* _What the task asks_:
Scan the listing below. Return every line containing the string "removed".

--------------------------------------------------

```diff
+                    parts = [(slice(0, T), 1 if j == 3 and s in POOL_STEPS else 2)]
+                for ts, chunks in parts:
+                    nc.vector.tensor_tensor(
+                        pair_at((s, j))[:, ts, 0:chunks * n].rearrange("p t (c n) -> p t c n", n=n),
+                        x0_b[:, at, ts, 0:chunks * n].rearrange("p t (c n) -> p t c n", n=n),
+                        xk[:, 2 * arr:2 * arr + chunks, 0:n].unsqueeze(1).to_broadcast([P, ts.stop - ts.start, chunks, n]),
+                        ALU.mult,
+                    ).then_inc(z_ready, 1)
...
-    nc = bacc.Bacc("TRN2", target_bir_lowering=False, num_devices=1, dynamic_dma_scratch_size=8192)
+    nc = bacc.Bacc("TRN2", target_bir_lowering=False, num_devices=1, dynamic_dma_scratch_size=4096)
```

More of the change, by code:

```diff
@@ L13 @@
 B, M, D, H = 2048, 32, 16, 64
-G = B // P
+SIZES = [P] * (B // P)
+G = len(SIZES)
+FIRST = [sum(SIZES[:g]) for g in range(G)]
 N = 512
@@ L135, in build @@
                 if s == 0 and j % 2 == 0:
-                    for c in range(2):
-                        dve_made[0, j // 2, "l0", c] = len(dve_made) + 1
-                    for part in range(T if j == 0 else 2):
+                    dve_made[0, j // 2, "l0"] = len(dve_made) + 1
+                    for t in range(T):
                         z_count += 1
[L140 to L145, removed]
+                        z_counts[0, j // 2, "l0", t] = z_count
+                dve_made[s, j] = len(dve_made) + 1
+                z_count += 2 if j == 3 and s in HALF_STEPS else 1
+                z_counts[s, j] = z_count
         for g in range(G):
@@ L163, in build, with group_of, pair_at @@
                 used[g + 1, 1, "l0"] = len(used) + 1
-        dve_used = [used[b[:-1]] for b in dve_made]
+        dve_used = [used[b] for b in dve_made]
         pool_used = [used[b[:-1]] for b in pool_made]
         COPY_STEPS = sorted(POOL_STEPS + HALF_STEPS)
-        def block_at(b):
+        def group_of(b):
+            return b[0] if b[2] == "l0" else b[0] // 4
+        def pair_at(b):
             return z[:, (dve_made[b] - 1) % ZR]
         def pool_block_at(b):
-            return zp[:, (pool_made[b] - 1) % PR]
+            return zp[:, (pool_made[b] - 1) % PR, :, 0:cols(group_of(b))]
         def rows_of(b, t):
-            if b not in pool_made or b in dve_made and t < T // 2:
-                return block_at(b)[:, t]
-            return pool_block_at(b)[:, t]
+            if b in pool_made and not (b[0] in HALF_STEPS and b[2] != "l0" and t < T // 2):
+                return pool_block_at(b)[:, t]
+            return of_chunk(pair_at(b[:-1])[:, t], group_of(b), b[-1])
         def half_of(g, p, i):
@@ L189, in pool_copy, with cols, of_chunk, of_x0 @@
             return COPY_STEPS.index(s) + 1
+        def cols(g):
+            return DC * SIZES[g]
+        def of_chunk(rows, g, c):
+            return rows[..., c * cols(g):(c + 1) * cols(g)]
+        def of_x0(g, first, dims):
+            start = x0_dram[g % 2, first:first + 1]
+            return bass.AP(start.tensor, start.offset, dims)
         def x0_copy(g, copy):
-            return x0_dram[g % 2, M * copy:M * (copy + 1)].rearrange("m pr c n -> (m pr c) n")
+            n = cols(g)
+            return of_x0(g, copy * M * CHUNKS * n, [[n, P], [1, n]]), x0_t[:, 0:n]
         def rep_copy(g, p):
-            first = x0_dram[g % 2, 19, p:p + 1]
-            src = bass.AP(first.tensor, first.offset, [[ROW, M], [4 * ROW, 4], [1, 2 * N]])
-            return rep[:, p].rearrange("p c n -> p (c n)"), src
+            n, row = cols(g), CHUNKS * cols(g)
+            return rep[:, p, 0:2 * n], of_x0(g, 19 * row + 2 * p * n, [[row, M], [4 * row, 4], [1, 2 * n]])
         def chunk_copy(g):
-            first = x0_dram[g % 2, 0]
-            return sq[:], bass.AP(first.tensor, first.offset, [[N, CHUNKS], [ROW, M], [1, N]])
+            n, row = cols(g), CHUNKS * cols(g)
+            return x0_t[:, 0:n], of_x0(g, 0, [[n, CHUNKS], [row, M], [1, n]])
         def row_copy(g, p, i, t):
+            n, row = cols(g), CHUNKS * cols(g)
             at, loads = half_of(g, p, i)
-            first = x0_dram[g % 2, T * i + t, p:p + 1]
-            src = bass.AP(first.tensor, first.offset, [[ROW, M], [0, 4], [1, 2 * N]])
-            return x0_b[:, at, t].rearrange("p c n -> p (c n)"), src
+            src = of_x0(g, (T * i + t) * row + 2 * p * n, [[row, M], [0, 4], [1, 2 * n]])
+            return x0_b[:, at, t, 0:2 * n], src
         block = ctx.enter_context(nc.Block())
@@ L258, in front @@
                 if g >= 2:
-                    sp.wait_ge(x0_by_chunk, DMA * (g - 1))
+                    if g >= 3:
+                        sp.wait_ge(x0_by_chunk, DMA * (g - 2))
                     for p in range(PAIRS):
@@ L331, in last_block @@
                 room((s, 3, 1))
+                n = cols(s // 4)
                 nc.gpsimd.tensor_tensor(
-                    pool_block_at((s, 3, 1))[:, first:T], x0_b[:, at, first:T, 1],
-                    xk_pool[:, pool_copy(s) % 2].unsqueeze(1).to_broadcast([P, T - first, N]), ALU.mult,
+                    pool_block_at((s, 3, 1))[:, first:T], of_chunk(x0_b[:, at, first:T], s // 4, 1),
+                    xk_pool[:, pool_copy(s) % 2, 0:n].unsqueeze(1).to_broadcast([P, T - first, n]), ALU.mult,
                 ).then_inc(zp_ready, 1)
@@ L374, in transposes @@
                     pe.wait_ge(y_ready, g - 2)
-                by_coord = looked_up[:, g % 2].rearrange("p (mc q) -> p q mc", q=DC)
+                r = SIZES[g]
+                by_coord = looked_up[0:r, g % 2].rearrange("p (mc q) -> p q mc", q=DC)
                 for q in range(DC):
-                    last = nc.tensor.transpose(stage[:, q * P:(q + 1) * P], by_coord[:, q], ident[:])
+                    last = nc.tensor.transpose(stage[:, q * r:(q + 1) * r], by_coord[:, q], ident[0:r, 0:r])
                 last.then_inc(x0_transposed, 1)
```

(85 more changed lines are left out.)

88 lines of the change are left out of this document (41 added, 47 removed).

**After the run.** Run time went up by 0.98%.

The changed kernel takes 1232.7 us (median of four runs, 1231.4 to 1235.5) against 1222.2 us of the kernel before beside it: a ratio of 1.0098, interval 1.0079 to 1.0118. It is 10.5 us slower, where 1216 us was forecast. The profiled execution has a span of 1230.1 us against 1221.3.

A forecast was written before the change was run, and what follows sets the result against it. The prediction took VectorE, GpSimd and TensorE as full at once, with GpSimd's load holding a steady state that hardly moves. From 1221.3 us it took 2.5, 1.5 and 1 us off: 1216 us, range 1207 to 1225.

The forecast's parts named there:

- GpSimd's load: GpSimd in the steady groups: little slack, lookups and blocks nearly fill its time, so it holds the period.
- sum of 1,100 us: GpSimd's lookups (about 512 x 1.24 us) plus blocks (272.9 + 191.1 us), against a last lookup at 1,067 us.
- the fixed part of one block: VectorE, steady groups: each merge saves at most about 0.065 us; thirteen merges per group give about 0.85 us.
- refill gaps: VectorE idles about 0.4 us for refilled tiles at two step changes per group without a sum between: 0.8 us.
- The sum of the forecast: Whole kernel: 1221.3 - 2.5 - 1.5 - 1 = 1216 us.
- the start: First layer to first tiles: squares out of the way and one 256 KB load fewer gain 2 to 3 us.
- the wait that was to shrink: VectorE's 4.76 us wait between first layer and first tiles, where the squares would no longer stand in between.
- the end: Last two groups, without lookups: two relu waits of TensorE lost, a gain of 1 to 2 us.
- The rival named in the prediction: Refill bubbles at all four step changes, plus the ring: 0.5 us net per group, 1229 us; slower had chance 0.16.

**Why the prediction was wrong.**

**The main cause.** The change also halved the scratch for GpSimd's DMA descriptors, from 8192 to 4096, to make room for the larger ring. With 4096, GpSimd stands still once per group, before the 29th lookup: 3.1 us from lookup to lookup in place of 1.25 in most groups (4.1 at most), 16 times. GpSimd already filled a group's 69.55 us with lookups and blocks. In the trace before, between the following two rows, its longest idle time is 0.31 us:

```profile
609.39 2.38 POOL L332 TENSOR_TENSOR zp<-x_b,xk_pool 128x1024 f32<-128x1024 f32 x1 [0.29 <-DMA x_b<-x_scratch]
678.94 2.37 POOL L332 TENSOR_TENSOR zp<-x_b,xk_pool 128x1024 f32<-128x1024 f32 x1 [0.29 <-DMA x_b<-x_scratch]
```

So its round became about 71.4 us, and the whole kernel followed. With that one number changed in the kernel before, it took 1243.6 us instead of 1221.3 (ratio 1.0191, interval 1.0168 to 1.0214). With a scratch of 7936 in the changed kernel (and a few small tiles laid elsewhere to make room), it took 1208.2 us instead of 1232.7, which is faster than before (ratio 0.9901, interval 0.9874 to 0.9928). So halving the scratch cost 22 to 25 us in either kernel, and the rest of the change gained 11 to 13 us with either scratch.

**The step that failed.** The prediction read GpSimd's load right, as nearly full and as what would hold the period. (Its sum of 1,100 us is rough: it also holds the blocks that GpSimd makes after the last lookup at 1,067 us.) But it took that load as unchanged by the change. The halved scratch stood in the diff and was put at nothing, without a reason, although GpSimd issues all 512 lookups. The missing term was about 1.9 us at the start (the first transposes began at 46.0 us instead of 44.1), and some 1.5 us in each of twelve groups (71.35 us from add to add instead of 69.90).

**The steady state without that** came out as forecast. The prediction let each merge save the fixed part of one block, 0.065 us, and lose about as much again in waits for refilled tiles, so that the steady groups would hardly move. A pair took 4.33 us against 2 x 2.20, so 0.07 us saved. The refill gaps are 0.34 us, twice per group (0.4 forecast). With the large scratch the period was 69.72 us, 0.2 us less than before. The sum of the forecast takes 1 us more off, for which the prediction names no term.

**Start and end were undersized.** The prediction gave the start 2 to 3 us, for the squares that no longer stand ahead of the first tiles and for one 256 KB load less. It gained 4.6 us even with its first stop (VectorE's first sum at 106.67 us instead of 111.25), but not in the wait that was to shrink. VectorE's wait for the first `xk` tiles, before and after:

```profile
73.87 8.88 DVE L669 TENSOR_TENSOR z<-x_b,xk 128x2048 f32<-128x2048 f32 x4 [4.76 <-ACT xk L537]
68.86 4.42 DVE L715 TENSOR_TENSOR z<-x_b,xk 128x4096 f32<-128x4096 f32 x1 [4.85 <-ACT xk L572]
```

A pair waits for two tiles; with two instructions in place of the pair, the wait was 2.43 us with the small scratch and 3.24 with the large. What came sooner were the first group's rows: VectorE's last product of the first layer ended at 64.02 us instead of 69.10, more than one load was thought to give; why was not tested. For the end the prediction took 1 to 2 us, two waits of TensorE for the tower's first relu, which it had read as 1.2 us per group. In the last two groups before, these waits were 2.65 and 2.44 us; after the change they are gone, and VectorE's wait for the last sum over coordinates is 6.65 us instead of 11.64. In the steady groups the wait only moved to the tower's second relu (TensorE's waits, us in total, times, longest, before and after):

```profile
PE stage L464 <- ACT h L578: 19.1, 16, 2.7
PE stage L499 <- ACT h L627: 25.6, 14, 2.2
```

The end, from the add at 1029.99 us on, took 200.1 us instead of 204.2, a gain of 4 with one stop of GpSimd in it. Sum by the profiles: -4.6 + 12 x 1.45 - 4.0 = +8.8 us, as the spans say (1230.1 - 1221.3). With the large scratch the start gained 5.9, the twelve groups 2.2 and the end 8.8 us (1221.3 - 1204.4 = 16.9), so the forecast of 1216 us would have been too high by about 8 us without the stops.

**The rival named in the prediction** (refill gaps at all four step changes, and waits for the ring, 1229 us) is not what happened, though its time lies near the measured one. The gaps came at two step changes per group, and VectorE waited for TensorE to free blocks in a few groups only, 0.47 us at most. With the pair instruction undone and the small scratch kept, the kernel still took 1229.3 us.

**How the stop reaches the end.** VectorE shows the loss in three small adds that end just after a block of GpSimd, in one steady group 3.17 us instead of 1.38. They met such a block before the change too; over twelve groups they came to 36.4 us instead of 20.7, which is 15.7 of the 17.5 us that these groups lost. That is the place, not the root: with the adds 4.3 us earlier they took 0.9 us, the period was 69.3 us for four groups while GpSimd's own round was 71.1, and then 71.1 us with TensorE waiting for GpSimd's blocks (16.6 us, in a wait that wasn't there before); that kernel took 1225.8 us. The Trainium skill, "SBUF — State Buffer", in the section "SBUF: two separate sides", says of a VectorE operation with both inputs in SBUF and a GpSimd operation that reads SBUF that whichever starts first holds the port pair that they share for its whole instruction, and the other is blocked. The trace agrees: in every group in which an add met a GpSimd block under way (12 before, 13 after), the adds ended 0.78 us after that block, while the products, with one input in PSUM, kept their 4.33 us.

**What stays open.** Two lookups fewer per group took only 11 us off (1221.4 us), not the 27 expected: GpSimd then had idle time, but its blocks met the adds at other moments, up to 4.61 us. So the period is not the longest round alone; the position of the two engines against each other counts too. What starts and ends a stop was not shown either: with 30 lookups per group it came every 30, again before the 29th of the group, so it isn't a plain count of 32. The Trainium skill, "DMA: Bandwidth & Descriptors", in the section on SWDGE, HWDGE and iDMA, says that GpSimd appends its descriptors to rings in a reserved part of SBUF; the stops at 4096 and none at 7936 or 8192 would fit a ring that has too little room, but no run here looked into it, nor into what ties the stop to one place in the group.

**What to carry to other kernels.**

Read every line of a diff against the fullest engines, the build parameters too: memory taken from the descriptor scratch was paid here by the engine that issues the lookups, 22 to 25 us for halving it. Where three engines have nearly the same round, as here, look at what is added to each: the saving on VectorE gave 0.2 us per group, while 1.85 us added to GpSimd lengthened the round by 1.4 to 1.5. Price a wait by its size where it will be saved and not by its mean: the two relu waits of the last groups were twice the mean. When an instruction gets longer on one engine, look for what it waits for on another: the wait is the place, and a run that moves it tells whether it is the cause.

--------------------------------------------------

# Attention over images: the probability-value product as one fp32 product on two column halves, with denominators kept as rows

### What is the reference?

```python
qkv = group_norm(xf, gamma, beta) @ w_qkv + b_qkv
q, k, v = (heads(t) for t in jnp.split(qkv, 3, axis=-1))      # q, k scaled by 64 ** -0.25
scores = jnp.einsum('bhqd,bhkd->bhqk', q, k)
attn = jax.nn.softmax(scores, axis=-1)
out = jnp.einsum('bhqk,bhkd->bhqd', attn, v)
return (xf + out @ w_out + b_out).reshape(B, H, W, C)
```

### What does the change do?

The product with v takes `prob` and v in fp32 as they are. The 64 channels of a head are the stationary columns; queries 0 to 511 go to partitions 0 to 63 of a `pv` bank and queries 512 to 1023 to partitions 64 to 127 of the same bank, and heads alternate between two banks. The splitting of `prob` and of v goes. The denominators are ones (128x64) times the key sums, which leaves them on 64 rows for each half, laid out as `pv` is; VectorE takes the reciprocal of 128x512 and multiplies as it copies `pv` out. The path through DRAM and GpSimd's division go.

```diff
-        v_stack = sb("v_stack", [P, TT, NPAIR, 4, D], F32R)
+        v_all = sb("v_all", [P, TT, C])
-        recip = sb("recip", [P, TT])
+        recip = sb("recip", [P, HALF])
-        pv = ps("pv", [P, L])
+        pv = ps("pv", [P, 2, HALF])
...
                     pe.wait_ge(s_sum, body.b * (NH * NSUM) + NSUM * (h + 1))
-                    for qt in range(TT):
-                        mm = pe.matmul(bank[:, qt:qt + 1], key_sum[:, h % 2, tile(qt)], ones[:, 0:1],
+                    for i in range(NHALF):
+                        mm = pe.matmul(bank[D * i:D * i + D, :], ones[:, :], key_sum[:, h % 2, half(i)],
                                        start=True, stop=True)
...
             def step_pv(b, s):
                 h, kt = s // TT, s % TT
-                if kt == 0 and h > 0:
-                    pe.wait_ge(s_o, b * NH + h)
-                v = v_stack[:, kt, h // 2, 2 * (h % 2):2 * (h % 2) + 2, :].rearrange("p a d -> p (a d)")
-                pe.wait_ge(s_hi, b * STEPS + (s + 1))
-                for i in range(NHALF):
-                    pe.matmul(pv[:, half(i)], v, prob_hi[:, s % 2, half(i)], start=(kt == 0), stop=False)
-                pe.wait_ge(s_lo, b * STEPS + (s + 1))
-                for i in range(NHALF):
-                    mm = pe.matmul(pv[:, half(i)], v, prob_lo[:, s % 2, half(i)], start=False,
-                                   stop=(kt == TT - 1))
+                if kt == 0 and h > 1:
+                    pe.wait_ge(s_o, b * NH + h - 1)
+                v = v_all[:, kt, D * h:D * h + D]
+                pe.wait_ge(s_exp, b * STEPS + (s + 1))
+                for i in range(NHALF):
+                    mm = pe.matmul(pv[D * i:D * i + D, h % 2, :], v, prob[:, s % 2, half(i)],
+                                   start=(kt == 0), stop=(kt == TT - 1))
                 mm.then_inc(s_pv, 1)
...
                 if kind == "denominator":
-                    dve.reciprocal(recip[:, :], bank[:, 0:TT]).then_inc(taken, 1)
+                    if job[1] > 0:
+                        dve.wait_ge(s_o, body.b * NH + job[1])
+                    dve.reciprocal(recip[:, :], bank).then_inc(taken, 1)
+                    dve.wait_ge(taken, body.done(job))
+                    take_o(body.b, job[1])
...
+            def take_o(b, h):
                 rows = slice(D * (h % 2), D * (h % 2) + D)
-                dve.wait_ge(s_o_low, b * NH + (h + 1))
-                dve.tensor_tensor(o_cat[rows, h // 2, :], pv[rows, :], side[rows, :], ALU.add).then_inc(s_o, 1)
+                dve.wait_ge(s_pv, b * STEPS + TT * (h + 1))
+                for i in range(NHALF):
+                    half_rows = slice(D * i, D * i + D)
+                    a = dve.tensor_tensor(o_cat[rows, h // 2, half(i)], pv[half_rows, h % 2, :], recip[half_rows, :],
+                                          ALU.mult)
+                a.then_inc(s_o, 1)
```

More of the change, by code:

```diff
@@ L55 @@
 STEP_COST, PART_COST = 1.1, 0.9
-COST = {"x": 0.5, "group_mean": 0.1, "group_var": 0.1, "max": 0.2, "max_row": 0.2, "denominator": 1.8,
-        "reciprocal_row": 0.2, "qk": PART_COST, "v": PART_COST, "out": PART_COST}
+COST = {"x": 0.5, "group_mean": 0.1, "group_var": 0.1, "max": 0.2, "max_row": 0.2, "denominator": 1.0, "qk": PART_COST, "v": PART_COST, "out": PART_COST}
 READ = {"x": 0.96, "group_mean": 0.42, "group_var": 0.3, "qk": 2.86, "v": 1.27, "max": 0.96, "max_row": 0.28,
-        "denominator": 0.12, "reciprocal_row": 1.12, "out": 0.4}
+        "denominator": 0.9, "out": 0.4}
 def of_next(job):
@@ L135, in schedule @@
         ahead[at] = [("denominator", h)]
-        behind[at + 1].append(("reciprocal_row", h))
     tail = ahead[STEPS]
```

--------------------------------------------------

* _Exercise result_:
[L140 to L145, removed]
88 lines of the change are left out of this document (41 added, 47 removed).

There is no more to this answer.